A growing appreciation of the broadening scope of functional roles of nuclear JAK offers new paradigms for phenomena incompletely explained by canonical JAK-STAT models (Fig. 1). The mitogenic role of JAK, especially JAK2, provides a good illustration. JAK2 is essential for the prolactin-stimulated proliferation of mammary epithelial cells, partially through a STAT-mediated activation of cyclin D1 gene transcription (75), partially by promoting the nuclear accumulation of cyclin D1 protein (76), and partially by direct phosphorylation of the cyclin-dependent kinase inhibitor p27Kip1, which simultaneously impairs its ability to inhibit cyclin-dependent kinases and initiates a cascade of events culminating in proteasomal degradation of p27Kip1 (77). While it has not yet been unambiguously established that JAK2 catalyzes some of these critical phosphorylations in the nucleus, it is intriguing to note that conditions such as anoxia/hypoxia which are conducive to cyclin D1 gene expression (78) have also been shown to trigger nuclear localization of JAK2 in other cell types (64). Thus, understanding the functional role(s) of nuclear JAK2 may lead not only to a better understanding of epigenetic control, but also of cell cycle control (Fig 1).
When trying to fully understand the biological significance of nuclear JAK, it is advisable to simultaneously consider JAK's cytoplasmic actions, as well as to consider the cell's developmental stage when JAK-catalyzed events occur, the magnitude and duration of JAK-catalyzed phosphorylation events and, of course, the specific substrates phosphorylated by JAK. We postulate that when these events are orchestrated during the correct stage of development and the activity levels are tightly controlled, nuclear and cytoplasmic JAK activities are essential; when these events are ill-timed, excessive, and/or prolonged, the results can be disastrous, leading to cancers and related diseases (Fig. 1).

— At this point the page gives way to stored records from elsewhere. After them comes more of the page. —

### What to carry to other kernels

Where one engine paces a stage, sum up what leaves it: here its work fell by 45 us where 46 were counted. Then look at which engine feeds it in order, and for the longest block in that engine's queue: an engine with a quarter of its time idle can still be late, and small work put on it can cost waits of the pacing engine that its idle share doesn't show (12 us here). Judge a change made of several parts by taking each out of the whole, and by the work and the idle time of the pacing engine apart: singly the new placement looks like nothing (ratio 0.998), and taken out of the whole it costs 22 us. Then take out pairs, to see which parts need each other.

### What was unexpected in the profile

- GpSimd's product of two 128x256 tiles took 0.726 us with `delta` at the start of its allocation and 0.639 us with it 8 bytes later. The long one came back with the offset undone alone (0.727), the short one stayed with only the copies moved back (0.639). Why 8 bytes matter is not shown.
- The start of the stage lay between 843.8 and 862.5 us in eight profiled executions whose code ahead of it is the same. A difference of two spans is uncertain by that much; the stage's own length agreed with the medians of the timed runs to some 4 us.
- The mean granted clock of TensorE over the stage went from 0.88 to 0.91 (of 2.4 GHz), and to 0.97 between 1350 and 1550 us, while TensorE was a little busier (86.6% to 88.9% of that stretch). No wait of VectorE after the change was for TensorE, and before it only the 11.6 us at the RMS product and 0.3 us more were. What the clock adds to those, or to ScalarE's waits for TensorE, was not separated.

Evidence indicates that the JAKs (JAK1 and JAK2 in particular) are present in the nucleus of certain cells under conditions associated with high rates of cell growth. Besides their canonical role as activators of the STAT transcription factors, the JAKs are now known to affect gene expression by activating other transcription factors and exerting epigenetic actions by phosphorylating histone H3. The consequence of the latter action is derepressed gene expression, which has been implicated in leukemogenesis. Unresolved, is what role the epigenetic actions of the JAKS have during human inflammatory maladies associated with increased JAK catalytic activity, including arthritis (3), atherosclerosis (79), and possibly coronary heart disease (80). It is tantalizing to suspect that the epigenetic actions of JAKs also come into play during normal physiological growth in particular in stem cell expansion and differentiation. Other nuclear targets for the JAKs within the nucleosome, enhanceosome, or transcriptional machinery may exist as well and await discovery.
This work was supported by a grant from NHLBI to GWB (5R01HL088101-05) and a grant from NIDDK to RJD (1R56DK082781-01).
Declaration of Interest: None of the authors have any conflict of interest to disclose.